Once the line holding "- The whitening: Behind" is found in the listing below, write it out and each later line exactly, up to and including the one holding "reasons were not.**".

++++++++

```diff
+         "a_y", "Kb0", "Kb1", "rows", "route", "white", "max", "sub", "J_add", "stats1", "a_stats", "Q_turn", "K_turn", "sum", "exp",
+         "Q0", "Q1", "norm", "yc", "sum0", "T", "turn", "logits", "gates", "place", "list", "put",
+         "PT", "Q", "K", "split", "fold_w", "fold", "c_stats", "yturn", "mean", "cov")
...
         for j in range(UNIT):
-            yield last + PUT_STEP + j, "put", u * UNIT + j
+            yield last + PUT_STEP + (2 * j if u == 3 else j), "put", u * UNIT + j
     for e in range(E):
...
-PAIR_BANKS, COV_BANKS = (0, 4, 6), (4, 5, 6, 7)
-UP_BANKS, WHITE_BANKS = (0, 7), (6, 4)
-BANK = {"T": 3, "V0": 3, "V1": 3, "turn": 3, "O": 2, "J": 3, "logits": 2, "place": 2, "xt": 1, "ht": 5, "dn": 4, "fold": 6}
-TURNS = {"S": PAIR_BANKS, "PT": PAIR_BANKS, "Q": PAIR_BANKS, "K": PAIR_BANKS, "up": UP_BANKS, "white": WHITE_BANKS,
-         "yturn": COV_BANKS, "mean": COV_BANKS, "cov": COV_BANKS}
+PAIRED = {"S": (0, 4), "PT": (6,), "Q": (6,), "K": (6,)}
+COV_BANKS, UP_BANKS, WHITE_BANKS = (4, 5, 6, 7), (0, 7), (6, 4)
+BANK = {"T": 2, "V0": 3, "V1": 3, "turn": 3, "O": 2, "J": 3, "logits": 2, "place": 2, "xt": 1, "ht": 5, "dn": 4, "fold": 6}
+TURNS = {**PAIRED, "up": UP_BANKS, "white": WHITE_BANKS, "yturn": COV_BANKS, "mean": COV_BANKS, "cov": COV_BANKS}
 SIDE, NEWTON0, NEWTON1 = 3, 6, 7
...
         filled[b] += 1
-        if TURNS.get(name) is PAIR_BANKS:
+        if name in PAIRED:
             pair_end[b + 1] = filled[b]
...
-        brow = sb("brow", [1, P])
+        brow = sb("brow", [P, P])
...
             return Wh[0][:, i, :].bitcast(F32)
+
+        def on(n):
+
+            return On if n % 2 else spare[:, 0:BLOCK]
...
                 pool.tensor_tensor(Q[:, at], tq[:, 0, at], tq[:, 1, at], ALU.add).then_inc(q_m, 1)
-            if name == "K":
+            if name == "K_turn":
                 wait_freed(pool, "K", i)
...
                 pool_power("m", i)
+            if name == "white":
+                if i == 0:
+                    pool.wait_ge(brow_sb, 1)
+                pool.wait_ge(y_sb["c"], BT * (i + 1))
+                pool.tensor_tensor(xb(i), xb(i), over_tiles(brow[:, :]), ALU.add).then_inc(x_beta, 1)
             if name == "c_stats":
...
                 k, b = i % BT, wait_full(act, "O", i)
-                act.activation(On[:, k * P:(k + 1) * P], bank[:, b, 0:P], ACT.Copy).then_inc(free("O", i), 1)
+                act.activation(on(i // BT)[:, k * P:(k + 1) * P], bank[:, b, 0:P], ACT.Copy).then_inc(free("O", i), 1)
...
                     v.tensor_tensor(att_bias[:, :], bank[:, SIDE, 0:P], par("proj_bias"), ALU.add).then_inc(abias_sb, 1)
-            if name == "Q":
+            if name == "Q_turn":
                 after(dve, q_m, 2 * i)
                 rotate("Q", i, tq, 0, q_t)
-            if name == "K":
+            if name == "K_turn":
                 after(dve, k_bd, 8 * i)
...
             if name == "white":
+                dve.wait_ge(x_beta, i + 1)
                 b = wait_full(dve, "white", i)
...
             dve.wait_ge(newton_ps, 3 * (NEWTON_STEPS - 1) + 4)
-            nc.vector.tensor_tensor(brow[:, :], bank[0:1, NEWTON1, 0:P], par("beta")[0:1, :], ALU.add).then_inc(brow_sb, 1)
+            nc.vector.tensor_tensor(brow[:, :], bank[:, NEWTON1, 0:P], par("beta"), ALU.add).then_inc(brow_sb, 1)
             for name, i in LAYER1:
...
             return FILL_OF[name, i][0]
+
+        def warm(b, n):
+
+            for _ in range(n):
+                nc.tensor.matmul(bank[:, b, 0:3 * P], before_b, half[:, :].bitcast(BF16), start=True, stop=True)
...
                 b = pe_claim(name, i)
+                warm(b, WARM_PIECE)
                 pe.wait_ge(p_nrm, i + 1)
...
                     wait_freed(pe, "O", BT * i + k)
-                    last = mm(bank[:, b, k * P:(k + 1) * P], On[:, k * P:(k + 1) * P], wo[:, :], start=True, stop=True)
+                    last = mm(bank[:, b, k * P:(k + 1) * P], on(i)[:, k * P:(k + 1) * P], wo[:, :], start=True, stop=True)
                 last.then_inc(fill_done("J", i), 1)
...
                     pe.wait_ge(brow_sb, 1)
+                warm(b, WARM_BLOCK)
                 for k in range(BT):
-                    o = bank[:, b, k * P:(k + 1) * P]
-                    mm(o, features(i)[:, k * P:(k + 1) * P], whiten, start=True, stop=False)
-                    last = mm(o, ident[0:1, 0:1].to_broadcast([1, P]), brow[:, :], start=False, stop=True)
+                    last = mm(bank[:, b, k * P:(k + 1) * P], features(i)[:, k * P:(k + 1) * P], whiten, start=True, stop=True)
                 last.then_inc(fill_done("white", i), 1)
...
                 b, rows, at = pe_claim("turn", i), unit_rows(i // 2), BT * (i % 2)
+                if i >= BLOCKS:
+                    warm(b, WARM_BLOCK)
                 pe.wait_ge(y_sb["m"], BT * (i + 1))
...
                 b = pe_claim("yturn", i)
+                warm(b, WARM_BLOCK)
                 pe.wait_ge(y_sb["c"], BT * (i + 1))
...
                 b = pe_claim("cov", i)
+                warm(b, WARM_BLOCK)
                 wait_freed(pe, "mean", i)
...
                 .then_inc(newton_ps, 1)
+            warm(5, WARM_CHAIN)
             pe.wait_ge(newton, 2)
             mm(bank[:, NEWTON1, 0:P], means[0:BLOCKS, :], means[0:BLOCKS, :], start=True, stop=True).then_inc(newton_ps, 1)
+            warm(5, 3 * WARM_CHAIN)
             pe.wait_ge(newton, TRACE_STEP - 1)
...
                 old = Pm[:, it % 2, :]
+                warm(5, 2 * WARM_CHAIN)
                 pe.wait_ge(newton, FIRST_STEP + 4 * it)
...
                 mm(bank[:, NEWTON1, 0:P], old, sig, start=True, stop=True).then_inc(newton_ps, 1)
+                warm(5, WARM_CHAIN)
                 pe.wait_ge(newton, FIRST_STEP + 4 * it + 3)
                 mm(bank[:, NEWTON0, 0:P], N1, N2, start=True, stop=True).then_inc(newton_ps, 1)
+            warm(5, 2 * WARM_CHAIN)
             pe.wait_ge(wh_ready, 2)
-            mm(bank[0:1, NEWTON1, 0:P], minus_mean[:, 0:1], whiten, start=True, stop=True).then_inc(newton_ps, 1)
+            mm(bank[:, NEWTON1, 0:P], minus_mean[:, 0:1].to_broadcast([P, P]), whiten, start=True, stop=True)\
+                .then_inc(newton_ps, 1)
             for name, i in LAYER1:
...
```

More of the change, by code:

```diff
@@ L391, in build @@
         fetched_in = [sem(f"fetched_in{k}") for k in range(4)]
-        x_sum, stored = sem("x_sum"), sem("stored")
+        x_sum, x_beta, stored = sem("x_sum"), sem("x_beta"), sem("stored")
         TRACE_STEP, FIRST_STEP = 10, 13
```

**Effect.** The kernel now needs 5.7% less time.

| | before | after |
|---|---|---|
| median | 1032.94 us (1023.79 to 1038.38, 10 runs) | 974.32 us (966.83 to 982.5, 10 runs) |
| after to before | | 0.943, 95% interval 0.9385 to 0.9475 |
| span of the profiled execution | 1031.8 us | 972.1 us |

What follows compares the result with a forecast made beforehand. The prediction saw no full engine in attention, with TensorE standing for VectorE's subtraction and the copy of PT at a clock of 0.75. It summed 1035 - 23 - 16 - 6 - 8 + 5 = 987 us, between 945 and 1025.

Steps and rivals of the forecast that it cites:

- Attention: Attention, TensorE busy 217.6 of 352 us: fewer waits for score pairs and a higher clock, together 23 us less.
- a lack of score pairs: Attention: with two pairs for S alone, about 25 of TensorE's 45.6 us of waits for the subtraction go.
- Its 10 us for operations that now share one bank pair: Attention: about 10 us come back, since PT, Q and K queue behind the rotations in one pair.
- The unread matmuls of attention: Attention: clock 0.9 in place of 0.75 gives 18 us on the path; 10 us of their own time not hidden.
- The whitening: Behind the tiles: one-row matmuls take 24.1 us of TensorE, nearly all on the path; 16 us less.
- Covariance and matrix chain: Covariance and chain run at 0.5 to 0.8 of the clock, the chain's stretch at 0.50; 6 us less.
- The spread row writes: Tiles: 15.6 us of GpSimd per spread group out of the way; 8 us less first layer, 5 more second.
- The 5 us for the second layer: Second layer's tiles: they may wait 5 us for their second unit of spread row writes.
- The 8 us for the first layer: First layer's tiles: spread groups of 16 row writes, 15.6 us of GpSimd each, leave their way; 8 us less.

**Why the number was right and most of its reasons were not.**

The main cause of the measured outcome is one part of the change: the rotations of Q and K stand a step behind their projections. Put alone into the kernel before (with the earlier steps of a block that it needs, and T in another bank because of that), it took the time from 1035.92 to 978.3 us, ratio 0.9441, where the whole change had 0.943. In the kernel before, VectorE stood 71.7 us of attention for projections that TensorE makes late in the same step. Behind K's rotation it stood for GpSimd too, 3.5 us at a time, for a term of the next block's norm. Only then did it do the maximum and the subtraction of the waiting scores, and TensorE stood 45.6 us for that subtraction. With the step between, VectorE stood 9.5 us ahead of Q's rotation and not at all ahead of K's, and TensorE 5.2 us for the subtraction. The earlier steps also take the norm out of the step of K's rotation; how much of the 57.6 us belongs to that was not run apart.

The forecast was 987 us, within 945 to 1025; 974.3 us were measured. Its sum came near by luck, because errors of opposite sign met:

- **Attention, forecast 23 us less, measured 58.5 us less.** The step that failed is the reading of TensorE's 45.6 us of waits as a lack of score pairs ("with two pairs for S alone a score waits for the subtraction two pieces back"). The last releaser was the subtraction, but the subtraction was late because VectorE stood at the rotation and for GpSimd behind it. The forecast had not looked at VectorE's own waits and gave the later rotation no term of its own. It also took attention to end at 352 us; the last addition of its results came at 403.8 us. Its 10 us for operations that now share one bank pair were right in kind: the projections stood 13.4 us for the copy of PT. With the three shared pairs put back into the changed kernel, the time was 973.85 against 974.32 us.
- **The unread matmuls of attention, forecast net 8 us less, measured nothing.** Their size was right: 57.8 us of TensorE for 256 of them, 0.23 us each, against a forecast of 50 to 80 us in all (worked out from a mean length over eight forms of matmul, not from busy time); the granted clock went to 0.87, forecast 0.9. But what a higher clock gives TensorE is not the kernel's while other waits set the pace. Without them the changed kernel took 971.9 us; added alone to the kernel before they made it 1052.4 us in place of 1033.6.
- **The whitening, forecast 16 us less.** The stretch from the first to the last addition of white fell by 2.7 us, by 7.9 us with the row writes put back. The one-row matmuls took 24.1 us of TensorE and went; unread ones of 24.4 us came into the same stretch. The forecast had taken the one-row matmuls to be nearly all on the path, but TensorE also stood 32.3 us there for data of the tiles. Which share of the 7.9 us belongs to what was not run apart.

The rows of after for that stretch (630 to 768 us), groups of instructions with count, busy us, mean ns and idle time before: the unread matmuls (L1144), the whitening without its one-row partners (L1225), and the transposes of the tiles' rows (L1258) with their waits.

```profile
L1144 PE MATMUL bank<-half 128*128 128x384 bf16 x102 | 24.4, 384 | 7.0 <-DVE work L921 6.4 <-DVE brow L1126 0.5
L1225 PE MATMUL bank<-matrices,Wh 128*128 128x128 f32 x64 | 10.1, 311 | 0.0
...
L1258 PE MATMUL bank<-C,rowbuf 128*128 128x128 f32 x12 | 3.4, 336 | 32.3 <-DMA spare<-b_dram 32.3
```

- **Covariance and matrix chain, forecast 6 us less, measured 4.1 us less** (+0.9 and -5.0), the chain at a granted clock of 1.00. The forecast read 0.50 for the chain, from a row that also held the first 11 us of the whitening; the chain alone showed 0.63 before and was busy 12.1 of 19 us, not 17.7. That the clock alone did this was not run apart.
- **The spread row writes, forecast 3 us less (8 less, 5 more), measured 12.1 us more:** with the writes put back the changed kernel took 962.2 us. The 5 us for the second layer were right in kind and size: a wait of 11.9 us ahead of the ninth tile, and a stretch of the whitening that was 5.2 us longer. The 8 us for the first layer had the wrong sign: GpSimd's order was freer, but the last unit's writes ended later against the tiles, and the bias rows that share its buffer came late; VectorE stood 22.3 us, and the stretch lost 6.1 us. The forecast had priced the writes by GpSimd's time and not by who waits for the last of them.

++++++++

ANSWER FOR THIS EXERCISE:
- The whitening: Behind the tiles: one-row matmuls take 24.1 us of TensorE, nearly all on the path; 16 us less.
- Covariance and matrix chain: Covariance and chain run at 0.5 to 0.8 of the clock, the chain's stretch at 0.50; 6 us less.
- The spread row writes: Tiles: 15.6 us of GpSimd per spread group out of the way; 8 us less first layer, 5 more second.
- The 5 us for the second layer: Second layer's tiles: they may wait 5 us for their second unit of spread row writes.
- The 8 us for the first layer: First layer's tiles: spread groups of 16 row writes, 15.6 us of GpSimd each, leave their way; 8 us less.

**Why the number was right and most of its reasons were not.**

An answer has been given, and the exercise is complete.